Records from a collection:
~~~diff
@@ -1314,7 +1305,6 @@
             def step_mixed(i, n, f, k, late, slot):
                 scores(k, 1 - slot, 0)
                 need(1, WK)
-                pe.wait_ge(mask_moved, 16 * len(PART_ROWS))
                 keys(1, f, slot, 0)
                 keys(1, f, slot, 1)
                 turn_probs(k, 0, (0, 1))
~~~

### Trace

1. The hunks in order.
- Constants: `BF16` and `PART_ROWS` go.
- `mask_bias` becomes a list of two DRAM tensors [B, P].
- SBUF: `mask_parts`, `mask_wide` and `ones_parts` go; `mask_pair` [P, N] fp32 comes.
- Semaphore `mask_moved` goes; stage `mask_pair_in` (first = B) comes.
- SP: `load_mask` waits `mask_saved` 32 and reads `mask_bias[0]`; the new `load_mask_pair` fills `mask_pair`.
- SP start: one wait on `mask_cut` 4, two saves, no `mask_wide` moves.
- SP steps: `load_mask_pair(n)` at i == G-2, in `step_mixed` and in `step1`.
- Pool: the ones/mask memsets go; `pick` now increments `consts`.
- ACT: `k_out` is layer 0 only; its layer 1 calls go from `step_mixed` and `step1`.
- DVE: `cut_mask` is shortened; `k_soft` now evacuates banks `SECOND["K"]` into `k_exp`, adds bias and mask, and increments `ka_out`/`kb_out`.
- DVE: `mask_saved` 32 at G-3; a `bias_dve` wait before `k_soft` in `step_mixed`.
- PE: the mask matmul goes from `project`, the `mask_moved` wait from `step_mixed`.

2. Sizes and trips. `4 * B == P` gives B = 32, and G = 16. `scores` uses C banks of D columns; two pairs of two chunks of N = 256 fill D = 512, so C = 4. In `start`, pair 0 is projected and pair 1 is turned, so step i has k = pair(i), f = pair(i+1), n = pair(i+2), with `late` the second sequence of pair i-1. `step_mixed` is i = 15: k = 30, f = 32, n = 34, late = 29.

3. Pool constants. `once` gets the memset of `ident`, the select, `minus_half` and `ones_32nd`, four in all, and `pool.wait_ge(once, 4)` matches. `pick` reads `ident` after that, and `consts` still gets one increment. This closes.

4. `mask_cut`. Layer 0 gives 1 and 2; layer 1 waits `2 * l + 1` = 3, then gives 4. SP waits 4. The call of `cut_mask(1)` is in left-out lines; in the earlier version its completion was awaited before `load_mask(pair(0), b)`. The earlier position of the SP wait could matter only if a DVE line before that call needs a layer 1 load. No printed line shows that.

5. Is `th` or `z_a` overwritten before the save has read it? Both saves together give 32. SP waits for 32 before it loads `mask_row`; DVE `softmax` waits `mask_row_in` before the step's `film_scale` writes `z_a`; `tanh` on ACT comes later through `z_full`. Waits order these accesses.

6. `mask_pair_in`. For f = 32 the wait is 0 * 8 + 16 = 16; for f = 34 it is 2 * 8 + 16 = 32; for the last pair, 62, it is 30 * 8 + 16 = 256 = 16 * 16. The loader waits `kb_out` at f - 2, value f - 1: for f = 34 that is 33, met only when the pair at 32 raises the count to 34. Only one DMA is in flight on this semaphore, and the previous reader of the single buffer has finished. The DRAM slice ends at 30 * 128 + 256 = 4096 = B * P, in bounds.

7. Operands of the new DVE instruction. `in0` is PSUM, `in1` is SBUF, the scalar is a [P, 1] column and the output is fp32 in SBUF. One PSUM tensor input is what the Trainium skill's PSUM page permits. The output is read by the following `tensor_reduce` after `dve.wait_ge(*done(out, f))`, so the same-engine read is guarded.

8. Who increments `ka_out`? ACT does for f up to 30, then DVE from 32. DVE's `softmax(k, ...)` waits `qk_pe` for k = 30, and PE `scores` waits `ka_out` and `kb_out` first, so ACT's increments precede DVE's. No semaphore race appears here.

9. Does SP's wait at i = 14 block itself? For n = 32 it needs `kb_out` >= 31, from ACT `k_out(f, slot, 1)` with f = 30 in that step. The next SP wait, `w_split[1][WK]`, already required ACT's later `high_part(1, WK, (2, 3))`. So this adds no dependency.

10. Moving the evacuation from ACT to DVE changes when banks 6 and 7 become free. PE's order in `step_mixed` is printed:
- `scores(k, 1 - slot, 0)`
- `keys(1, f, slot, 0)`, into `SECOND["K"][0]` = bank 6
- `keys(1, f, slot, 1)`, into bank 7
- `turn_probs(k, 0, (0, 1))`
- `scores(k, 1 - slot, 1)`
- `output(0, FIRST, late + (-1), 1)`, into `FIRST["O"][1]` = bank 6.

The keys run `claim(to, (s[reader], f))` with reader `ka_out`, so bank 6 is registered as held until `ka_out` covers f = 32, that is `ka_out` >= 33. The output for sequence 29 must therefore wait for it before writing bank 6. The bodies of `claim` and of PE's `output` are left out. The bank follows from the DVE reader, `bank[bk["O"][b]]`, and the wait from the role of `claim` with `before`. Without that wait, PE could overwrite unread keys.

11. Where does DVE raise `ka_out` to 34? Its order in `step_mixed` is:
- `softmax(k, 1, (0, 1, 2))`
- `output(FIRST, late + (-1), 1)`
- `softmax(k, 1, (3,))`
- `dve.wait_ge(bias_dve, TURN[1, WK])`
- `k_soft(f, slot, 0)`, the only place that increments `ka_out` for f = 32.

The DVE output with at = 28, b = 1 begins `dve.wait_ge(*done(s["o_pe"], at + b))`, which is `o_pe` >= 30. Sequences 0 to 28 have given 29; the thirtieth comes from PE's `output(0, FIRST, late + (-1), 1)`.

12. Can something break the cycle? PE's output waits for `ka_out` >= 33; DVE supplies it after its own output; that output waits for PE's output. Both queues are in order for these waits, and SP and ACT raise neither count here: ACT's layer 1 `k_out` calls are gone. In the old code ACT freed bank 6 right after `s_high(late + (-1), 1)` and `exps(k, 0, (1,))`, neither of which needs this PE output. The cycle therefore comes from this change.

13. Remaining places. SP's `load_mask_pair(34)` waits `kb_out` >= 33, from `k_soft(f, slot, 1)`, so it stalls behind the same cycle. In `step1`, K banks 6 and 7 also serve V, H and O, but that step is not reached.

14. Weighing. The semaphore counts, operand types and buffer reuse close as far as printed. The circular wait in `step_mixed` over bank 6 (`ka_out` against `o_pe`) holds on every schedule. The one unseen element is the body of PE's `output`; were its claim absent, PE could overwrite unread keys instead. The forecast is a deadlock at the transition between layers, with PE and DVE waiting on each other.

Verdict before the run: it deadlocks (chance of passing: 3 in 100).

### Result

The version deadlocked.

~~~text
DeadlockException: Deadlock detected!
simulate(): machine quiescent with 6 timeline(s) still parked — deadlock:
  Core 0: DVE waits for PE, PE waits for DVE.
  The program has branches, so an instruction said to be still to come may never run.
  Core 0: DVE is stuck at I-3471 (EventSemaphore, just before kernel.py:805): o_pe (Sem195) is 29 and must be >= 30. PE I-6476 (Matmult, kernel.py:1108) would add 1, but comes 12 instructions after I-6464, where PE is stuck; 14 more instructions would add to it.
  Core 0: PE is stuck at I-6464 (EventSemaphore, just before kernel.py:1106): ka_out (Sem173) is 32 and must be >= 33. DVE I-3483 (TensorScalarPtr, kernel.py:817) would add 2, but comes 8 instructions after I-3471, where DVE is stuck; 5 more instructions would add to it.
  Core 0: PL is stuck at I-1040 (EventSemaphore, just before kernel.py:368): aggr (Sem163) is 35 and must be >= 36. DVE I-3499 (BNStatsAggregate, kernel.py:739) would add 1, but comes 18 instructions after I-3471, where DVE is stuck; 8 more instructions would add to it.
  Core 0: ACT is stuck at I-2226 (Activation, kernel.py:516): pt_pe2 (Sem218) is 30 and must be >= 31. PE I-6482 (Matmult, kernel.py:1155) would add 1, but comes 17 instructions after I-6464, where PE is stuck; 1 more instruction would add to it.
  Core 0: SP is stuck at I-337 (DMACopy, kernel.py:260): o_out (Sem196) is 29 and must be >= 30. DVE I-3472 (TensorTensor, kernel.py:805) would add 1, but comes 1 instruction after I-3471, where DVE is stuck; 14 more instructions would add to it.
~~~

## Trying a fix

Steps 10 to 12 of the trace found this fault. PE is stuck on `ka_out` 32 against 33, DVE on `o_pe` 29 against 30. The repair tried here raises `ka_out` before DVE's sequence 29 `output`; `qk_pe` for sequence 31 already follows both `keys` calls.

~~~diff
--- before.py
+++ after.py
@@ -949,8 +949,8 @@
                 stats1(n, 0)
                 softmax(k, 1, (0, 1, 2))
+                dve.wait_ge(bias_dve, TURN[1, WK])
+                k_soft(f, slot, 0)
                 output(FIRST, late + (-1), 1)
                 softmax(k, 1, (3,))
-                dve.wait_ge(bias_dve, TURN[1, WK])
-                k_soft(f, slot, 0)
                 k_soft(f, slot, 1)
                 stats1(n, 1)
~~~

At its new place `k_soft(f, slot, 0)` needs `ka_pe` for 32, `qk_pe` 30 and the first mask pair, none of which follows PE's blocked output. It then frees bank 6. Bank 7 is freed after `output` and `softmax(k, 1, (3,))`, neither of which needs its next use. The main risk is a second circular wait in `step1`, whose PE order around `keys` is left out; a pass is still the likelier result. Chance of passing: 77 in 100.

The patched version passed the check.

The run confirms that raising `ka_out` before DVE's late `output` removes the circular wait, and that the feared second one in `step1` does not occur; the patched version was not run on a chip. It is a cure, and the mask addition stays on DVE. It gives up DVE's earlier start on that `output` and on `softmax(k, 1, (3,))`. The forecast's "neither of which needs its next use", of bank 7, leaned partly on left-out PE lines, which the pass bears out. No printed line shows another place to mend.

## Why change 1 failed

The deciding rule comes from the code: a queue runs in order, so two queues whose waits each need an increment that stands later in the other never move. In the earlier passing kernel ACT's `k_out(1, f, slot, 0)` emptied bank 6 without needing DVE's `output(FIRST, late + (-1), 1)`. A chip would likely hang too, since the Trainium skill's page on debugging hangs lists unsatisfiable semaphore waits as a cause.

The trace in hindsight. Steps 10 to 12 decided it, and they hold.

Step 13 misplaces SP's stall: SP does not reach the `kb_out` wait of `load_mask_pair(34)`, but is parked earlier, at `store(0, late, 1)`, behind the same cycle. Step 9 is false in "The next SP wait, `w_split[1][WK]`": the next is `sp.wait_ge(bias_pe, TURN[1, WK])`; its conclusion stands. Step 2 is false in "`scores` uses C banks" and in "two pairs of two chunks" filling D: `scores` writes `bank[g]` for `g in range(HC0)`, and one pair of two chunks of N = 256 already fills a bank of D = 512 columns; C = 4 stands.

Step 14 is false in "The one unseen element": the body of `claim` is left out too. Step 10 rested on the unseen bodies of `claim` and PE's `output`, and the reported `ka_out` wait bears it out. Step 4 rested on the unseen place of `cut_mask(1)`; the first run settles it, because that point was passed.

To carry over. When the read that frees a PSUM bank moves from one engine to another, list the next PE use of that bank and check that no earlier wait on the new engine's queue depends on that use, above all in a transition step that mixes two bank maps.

**PROBLEM DESCRIPTION**
Return nothing but the lines from the top of the records above through the line that has "tensors [B, P].". Keep each one exact.

**FINAL ANSWER**
~~~diff
@@ -1314,7 +1305,6 @@
             def step_mixed(i, n, f, k, late, slot):
                 scores(k, 1 - slot, 0)
                 need(1, WK)
-                pe.wait_ge(mask_moved, 16 * len(PART_ROWS))
                 keys(1, f, slot, 0)
                 keys(1, f, slot, 1)
                 turn_probs(k, 0, (0, 1))
~~~

### Trace

1. The hunks in order.
- Constants: `BF16` and `PART_ROWS` go.
- `mask_bias` becomes a list of two DRAM tensors [B, P].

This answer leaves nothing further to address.